FRAUD — FOURTH CAUSE OF ACTION
Defendants next argue that the Fourth Cause of Action for Intentional Misrepresentation is not alleged with adequate specificity and is precluded by the parol evidence rule. (Demurrer at pp. 6–7.)
The court first notes that the parol evidence argument is without merit. The rule prohibiting the introduction of parol evidence of prior agreements is a rule designed to shape contract interpretation: “It provides that when parties enter an integrated written agreement, extrinsic evidence may not be relied upon to alter or add to the terms of the writing.” (Riverisland Cold Storage, Inc. v. Fresno-Madera Production Credit Assn. (2013) 55 Cal.4th 1169, 1174.) On the other hand, “Parol evidence is always admissible to prove fraud, and it was never intended that the parol evidence rule should be used as a shield to prevent the proof of fraud.” (Id. at p. 1180–81.) Thus Defendants may not rely on the parol evidence rule to defeat a fraud claim.
However, the court agrees that the allegations of fraud in the FAC are insufficiently specific. The elements of fraud are: (1) misrepresentation (false representation, concealment, or nondisclosure); (2) knowledge of falsity (scienter); (3) intent to defraud or induce reliance; (4) justifiable reliance; and (5) damages. (See Lazar v. Superior Court (1996) 12 Cal.4th 631, 638.) It is well-established that “[t]o withstand a demurrer, the facts constituting every element of fraud must be alleged with particularity, and the claim cannot be salvaged by references to the general policy favoring the liberal construction of pleadings.” (Goldrich v. Natural Y Surgical Specialties, Inc. (1994) 25 Cal.App.4th 772, 782.) “This particularity requirement necessitates pleading facts which show how, when, where, to whom, and by what means the representations were tendered.” (Lazar, supra, 12 Cal.4th at p. 645 (internal quotation marks omitted).)
In the present FAC, it is pleaded that “defendants” made promises related to the presence of a key tenant and the monitoring and maintenance of the plaza, but it is not stated who made these statements, when, how, and in what capacity. (FAC ¶ 16.)
Accordingly, the Demurrer is SUSTAINED as to the Fourth Cause of Action for Intentional Misrepresentation, without leave to amend. (Jensen v.

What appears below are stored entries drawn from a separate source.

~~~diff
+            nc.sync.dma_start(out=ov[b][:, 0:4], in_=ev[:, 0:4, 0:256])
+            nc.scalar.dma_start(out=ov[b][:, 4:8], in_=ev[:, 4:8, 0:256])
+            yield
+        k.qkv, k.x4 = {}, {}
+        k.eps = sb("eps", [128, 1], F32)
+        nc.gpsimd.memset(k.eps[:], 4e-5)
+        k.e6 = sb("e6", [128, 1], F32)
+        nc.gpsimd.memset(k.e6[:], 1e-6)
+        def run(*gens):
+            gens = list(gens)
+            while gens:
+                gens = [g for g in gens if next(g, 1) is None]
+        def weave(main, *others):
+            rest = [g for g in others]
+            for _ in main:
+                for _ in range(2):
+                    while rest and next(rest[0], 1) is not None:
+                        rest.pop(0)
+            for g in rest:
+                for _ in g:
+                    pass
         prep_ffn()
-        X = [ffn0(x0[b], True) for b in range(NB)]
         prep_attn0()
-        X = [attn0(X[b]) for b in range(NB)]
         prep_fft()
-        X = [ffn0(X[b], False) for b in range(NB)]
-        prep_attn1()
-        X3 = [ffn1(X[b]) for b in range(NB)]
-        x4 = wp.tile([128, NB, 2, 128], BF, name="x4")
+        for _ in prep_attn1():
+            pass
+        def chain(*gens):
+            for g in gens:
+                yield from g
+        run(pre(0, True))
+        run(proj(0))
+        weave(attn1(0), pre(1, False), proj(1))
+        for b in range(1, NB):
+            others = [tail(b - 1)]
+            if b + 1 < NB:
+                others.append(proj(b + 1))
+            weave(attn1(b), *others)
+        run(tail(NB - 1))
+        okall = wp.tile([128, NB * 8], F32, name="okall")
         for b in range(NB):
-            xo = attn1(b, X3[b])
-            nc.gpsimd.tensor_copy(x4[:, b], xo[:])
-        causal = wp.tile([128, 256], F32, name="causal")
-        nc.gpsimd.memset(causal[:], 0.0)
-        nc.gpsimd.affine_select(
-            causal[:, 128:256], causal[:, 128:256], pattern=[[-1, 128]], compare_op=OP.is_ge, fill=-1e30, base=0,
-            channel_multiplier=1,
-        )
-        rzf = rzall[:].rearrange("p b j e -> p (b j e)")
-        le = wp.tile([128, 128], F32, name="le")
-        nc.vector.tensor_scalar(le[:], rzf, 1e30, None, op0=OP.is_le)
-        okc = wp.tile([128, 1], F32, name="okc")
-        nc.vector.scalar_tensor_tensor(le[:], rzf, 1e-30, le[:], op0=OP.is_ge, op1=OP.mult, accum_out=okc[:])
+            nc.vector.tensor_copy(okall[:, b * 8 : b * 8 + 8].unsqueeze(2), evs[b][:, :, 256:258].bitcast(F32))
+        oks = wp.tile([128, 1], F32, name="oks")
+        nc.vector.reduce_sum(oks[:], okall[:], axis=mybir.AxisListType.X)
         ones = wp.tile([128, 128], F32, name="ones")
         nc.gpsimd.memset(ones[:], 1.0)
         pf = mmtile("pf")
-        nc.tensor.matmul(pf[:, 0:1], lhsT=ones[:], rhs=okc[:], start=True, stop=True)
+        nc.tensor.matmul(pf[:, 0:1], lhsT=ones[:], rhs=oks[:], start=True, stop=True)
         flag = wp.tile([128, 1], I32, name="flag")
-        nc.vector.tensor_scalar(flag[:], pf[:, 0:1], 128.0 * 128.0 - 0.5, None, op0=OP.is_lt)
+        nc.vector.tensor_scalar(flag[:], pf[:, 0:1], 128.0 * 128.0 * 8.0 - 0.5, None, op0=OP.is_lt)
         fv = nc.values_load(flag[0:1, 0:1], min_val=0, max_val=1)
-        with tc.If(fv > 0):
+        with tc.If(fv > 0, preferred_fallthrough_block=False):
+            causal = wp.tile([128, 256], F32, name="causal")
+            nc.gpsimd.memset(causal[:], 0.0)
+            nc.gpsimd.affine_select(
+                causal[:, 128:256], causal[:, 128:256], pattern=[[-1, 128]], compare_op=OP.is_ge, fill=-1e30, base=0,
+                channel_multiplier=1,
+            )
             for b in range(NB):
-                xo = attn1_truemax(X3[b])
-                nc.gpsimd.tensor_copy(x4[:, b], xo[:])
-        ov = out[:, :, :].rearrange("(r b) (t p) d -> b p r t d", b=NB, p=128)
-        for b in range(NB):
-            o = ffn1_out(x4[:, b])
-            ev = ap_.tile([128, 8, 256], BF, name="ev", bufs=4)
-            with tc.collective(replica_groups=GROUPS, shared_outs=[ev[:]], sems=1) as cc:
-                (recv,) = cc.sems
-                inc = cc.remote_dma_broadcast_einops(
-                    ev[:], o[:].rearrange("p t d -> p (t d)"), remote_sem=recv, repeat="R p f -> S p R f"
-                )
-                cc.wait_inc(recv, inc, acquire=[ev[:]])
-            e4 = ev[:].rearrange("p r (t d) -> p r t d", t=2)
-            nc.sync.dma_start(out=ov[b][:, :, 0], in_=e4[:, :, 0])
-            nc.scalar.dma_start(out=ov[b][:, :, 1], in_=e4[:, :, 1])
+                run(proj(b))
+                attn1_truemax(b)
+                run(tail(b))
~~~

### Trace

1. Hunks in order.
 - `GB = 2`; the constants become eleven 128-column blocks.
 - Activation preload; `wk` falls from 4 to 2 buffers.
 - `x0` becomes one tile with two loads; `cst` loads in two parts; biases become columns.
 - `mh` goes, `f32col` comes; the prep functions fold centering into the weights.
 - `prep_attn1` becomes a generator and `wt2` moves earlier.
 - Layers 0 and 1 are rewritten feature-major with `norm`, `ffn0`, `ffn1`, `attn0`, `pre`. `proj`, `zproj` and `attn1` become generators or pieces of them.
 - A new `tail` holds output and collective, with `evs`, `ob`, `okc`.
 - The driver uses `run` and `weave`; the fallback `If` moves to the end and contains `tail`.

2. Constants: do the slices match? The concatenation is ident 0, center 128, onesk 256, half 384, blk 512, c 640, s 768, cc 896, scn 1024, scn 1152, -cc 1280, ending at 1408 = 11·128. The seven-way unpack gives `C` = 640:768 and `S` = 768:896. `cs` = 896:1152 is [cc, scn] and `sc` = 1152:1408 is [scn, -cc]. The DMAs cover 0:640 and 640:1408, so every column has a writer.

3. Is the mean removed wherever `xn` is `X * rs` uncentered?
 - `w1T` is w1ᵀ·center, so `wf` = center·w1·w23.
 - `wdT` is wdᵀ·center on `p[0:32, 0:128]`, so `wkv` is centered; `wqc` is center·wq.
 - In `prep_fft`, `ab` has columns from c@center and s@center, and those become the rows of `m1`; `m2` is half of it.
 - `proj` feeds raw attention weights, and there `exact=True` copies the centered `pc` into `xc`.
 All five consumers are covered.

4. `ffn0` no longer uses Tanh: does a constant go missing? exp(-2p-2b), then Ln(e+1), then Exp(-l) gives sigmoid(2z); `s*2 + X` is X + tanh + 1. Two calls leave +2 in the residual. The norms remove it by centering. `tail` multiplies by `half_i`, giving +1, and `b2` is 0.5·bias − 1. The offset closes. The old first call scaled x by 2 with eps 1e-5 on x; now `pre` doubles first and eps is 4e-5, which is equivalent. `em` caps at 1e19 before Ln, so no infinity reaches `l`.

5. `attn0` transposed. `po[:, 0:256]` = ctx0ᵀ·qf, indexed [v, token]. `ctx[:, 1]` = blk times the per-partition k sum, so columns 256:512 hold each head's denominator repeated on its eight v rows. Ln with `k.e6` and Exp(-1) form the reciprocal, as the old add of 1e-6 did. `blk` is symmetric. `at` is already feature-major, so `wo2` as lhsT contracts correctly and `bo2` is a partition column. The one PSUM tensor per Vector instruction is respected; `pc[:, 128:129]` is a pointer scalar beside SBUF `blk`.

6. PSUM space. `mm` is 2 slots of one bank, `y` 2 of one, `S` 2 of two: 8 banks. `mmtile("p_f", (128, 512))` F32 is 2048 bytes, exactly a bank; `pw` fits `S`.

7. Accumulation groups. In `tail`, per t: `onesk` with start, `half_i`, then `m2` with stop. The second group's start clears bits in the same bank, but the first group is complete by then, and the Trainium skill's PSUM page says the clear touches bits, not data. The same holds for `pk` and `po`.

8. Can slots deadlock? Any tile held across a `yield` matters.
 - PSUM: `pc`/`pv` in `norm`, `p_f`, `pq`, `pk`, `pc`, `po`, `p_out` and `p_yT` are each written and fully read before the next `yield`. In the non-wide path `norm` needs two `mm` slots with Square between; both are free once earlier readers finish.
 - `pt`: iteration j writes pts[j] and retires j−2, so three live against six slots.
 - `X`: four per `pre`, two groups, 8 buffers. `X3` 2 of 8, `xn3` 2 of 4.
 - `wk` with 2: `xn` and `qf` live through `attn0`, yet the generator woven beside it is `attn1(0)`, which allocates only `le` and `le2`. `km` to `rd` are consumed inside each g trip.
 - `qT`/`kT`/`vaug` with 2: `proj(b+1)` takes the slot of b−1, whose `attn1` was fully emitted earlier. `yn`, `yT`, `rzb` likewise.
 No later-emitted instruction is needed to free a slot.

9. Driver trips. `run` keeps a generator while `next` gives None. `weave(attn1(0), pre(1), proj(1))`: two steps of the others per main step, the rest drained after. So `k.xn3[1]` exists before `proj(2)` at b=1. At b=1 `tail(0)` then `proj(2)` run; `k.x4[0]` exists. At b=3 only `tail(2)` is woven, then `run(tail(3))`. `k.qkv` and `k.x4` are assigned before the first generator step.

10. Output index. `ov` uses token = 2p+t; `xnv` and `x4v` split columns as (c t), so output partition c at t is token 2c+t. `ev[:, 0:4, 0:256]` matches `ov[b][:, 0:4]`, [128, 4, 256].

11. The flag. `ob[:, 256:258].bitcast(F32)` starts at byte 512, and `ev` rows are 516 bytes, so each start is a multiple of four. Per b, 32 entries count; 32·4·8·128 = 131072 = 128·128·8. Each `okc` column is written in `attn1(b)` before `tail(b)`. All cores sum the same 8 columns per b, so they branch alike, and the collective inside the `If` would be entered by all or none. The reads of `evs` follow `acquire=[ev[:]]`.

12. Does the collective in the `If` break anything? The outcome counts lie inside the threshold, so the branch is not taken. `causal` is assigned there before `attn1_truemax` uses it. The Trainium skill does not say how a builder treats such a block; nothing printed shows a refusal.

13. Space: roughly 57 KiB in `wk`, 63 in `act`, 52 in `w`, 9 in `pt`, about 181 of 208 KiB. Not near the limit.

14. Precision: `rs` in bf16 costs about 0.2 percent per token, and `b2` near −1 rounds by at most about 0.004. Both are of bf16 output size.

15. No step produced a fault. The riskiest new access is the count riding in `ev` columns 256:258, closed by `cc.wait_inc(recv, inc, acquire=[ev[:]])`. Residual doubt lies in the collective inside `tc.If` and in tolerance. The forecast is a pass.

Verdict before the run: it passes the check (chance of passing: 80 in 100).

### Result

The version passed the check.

Home Depot, Inc. (2018) 24 Cal.App.5th 92, 97, internal quotation marks omitted.)
CONSPIRACY — FIFTH CAUSE OF ACTION
Defendants argue that the Fifth Cause of Action for Conspiracy is defective because it is pleaded in conclusory fashion and because the participants in the conspiracy are alleged to be agents of the entity committing the wrong. (Demurrer at pp. 8–9.)
A civil conspiracy however atrocious, does not per se give rise to a cause of action unless a civil wrong has been committed resulting in damage. The elements of an action for civil conspiracy are the formation and operation of the conspiracy and damage resulting to plaintiff from an act or acts done in furtherance of the common design. In such an action the major significance of the conspiracy lies in the fact that it renders each participant in the wrongful act responsible as a joint tortfeasor for all damages ensuing from the wrong, irrespective of whether or not he was a direct actor and regardless of the degree of his activity.
(Doctors’ Co. v. Superior Court (1989) 49 Cal.3d 39, 44, internal citations, alterations, and quotation marks omitted.)
The court agrees that the conspiracy allegations as presently pleaded are insufficient, because they allege only a conspiracy of a corporation with its agents, i.e. an impermissible conspiracy of a corporation with itself. (See Black v. Bank of America (1994) 30 Cal.App.4th 1, 6.) Accordingly, no conspiracy is properly pleaded here.
The Demurrer is SUSTAINED as to the Fifth Cause of Action, without leave to amend. (Jensen v. Home Depot, Inc. (2018) 24 Cal.App.5th 92, 97, internal quotation marks omitted.)